# What the exercise asks:
Among the entries that follow, find every line with the word "keys" and list it.
START Data section
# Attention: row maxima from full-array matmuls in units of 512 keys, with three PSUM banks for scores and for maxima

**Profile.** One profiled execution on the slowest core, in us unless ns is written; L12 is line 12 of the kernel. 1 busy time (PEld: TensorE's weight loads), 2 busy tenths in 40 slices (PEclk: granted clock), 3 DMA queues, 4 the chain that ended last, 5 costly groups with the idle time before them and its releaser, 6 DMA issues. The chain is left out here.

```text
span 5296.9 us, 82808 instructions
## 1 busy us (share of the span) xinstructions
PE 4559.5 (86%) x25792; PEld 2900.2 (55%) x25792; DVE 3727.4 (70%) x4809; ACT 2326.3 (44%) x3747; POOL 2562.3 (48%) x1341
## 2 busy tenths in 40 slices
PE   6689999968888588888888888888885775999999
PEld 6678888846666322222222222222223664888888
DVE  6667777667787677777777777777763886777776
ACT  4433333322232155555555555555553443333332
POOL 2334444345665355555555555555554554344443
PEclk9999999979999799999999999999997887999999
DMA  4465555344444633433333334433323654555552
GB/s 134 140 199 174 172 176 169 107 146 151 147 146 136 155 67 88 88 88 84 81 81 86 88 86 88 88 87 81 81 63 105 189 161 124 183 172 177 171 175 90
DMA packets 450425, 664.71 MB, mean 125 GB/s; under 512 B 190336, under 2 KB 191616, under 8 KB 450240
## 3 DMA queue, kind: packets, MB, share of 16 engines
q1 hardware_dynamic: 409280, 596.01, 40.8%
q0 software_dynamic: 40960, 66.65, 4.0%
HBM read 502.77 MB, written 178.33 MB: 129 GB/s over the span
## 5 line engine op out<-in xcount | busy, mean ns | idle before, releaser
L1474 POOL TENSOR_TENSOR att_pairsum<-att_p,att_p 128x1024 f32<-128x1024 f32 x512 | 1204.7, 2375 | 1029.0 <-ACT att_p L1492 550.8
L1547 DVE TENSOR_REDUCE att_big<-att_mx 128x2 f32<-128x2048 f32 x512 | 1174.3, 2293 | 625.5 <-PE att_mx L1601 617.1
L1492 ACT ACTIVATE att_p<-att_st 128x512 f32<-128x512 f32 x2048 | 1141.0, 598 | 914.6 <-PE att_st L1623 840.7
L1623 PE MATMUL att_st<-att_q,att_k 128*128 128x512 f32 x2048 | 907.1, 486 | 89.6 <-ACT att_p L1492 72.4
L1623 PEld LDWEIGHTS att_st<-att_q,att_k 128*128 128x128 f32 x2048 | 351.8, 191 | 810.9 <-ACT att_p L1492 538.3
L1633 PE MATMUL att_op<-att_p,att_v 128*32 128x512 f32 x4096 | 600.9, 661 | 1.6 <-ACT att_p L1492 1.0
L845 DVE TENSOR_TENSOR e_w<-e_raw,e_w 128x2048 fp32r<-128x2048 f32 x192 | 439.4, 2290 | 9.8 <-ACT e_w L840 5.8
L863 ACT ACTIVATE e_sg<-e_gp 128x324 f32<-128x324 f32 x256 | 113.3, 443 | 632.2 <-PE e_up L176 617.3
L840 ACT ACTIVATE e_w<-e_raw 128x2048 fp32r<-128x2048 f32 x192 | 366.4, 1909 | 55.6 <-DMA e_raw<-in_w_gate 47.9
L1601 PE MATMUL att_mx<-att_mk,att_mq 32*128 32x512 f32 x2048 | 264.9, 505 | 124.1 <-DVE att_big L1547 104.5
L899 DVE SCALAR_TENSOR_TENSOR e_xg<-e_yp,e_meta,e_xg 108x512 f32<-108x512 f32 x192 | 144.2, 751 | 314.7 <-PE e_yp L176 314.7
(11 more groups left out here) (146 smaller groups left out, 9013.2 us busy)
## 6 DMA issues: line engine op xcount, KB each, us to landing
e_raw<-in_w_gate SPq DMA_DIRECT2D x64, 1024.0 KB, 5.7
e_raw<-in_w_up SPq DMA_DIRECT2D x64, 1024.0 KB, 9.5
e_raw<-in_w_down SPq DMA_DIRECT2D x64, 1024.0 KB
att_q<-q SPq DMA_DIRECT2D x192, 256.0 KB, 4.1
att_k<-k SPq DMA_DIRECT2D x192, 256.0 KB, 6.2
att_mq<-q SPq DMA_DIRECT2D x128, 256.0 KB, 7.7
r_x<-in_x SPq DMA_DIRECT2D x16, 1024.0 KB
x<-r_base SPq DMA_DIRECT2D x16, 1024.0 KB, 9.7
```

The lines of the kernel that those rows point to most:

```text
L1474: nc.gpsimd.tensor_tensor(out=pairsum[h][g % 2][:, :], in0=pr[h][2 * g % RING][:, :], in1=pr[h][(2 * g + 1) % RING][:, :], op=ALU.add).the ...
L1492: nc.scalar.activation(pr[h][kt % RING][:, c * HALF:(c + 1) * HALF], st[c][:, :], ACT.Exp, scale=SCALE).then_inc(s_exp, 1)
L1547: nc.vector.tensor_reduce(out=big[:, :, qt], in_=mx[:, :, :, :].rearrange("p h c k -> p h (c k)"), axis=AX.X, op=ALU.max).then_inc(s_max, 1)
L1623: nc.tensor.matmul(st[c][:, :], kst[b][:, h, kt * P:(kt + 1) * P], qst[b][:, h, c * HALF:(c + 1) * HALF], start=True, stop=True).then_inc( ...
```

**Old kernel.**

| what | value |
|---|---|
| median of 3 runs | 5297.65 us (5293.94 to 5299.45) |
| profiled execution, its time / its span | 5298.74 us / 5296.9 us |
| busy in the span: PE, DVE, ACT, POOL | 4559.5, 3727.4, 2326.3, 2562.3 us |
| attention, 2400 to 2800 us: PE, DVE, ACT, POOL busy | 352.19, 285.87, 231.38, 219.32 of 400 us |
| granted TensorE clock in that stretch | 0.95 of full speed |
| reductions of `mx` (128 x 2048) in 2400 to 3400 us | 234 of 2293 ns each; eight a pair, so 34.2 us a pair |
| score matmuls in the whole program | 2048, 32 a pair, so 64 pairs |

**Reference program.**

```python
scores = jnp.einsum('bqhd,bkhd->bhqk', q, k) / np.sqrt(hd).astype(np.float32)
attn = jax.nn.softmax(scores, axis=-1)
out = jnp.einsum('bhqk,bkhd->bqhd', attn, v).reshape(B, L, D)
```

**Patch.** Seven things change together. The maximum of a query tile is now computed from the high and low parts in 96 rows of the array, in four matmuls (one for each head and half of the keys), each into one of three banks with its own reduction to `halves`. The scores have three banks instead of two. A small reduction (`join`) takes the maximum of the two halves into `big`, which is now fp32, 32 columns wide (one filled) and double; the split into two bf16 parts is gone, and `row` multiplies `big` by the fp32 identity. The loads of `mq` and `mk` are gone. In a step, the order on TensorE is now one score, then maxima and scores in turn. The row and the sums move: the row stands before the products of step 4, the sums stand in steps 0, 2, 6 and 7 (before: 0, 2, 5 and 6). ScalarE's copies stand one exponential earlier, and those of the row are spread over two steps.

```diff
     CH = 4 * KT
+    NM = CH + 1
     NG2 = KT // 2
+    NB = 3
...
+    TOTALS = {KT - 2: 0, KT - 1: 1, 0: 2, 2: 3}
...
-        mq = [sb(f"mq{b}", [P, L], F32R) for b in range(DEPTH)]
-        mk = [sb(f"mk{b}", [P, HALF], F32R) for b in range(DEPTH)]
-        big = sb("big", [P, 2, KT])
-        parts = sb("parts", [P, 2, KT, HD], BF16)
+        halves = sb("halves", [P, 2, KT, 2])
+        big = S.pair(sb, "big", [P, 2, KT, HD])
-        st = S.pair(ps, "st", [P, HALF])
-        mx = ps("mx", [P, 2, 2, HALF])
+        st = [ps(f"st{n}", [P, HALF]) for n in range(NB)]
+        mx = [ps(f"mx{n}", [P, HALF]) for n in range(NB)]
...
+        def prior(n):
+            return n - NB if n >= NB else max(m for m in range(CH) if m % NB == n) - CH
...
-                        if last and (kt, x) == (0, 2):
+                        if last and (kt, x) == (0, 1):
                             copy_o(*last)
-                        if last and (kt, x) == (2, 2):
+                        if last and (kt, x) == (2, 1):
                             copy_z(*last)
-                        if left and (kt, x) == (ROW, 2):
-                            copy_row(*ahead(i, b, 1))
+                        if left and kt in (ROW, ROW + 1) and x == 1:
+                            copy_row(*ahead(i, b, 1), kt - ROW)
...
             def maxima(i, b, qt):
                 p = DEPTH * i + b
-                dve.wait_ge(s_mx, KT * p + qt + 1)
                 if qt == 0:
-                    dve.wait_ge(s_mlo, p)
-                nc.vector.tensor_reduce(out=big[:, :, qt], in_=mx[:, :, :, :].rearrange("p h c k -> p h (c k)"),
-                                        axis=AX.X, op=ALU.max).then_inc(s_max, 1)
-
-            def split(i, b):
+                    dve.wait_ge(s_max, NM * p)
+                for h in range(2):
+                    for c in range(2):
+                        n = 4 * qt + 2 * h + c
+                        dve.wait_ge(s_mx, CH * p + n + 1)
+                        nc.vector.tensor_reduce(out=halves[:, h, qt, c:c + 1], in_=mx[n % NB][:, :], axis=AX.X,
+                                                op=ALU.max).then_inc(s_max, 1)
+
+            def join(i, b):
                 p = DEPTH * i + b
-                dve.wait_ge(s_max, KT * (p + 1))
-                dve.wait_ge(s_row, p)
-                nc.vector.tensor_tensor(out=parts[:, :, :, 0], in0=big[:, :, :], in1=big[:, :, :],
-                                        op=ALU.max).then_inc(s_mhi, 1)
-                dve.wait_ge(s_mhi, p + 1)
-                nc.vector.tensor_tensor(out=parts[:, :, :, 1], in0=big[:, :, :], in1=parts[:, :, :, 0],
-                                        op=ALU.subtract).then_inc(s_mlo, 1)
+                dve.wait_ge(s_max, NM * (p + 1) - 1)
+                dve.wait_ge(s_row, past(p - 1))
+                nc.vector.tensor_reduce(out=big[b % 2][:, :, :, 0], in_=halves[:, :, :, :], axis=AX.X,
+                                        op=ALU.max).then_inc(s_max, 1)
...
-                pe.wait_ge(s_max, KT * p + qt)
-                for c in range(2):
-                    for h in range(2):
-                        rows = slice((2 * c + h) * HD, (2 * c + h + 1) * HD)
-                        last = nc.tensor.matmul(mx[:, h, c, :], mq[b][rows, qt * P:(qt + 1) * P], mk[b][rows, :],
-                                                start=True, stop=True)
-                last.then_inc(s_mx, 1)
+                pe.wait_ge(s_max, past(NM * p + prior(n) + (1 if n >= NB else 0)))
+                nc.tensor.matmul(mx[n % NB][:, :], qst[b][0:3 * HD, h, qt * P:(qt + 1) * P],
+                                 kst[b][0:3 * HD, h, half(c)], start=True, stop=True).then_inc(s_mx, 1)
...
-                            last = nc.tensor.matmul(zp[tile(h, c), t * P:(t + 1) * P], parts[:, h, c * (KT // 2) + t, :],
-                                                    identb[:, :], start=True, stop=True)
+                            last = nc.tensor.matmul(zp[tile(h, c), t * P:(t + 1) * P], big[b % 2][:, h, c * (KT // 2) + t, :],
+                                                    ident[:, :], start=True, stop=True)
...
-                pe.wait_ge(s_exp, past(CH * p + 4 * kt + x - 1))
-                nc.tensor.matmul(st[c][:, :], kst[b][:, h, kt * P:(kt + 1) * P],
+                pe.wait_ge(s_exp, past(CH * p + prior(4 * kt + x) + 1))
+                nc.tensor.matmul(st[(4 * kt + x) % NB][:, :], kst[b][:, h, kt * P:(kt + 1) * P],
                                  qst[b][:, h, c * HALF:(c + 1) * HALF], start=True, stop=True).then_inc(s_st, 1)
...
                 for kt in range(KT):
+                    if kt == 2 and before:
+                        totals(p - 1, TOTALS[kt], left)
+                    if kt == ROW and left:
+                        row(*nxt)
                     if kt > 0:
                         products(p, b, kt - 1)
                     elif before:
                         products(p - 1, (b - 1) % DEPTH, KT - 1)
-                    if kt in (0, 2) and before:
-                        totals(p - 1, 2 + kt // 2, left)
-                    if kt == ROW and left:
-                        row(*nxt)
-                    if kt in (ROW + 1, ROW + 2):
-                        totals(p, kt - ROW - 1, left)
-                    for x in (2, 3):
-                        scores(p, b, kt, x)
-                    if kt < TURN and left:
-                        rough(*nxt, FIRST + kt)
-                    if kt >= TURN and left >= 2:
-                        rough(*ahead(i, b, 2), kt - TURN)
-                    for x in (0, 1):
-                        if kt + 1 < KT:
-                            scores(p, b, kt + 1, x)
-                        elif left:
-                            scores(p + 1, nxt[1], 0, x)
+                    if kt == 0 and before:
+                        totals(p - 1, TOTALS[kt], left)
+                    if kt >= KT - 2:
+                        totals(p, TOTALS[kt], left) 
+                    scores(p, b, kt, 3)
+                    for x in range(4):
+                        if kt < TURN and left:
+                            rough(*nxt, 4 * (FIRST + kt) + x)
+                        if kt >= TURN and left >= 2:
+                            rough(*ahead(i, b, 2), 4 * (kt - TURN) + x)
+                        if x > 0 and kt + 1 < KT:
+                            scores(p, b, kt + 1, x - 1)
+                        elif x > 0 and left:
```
END Data section
# Answer below:
# Attention: row maxima from full-array matmuls in units of 512 keys, with three PSUM banks for scores and for maxima
**Patch.** Seven things change together. The maximum of a query tile is now computed from the high and low parts in 96 rows of the array, in four matmuls (one for each head and half of the keys), each into one of three banks with its own reduction to `halves`. The scores have three banks instead of two. A small reduction (`join`) takes the maximum of the two halves into `big`, which is now fp32, 32 columns wide (one filled) and double; the split into two bf16 parts is gone, and `row` multiplies `big` by the fp32 identity. The loads of `mq` and `mk` are gone. In a step, the order on TensorE is now one score, then maxima and scores in turn. The row and the sums move: the row stands before the products of step 4, the sums stand in steps 0, 2, 6 and 7 (before: 0, 2, 5 and 6). ScalarE's copies stand one exponential earlier, and those of the row are spread over two steps.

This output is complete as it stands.